Put it another way. In essence, the CC value is a measure of the number of paths through the method and so indicates at least the number of tests you need to write to properly exercise the method. "At least", note. There will probably be more. So a method of complexity 10 will require, at a minimum, 10 tests to be written against it to ensure that all paths are exercised and checked. Which would you rather: test a method with CC 2, or a method with CC 20?

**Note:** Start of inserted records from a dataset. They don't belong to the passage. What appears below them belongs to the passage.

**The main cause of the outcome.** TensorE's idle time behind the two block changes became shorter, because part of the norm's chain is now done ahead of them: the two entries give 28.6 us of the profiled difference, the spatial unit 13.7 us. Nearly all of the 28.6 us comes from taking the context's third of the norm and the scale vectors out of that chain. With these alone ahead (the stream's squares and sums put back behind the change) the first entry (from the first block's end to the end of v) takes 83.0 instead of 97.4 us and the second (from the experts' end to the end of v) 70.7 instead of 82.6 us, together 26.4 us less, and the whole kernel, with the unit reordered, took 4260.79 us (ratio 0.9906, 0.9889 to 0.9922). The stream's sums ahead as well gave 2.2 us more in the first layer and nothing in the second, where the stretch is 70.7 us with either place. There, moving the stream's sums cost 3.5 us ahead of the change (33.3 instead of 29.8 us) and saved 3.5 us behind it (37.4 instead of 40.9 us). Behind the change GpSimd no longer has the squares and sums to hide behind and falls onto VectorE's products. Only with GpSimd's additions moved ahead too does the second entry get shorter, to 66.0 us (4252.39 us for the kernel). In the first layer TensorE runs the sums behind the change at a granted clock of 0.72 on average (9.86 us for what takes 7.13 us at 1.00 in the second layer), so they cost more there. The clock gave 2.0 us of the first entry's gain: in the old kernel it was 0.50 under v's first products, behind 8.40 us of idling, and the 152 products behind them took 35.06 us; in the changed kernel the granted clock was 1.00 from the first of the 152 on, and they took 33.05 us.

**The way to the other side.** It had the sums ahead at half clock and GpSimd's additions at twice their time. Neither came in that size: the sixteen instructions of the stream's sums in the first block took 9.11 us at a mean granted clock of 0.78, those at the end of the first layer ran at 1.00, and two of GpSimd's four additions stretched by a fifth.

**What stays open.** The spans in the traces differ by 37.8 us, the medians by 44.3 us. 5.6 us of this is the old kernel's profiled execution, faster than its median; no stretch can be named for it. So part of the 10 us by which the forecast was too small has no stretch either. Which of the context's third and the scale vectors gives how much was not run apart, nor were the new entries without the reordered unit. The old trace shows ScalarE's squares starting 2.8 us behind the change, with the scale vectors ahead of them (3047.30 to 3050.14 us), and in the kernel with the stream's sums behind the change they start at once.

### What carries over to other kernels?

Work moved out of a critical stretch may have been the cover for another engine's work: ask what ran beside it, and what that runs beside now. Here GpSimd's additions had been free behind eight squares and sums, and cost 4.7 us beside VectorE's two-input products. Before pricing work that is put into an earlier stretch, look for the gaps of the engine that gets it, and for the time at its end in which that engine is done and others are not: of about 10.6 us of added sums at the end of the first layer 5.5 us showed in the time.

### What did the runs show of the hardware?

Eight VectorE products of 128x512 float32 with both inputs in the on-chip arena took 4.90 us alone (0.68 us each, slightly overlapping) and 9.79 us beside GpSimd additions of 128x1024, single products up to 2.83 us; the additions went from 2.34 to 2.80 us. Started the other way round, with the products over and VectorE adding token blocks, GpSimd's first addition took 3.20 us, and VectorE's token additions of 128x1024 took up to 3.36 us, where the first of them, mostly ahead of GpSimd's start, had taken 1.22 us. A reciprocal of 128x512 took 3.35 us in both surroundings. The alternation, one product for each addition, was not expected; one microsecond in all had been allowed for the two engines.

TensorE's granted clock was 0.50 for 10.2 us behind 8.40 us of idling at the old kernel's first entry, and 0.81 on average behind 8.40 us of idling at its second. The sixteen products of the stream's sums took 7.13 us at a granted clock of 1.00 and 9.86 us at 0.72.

All this plays nicely into the TDD method of designing and writing software. Once you've mastered the CC calculation, you'll be able to intuitively decide whether a method is getting too complex and needs refactoring. You'll get into the habit of avoiding big case statements. You'll learn the various design patterns that enable you to refactor your code into something less complex. You'll become a better developer. Personally I like methods with a CC value of 5 or less, generally way less than 5. 1 is pure goodness, 2 or 3 is OK. With 4 or more I tend to be looking for ways to simplify the method.

Update: 14-Dec-2005

Although in the algorithm I wrote try in the fifth step, I really meant catch, since it is this statement that implies a conditional statement ("if an exception is thrown, do this"). A finally doesn't really mean a conditional branch since it implies that the code should happen no matter what. McCabe's original algorithm doesn't really have anything to say about this (it was devised well before exceptions were invented), and I'm not really sure how I'd show a try..catch in a flowchart anyway, unless there were a conditional test after every statement in a try block. I think that's overkill, otherwise adding a try..catch block would blow your CC value sky-high very easily.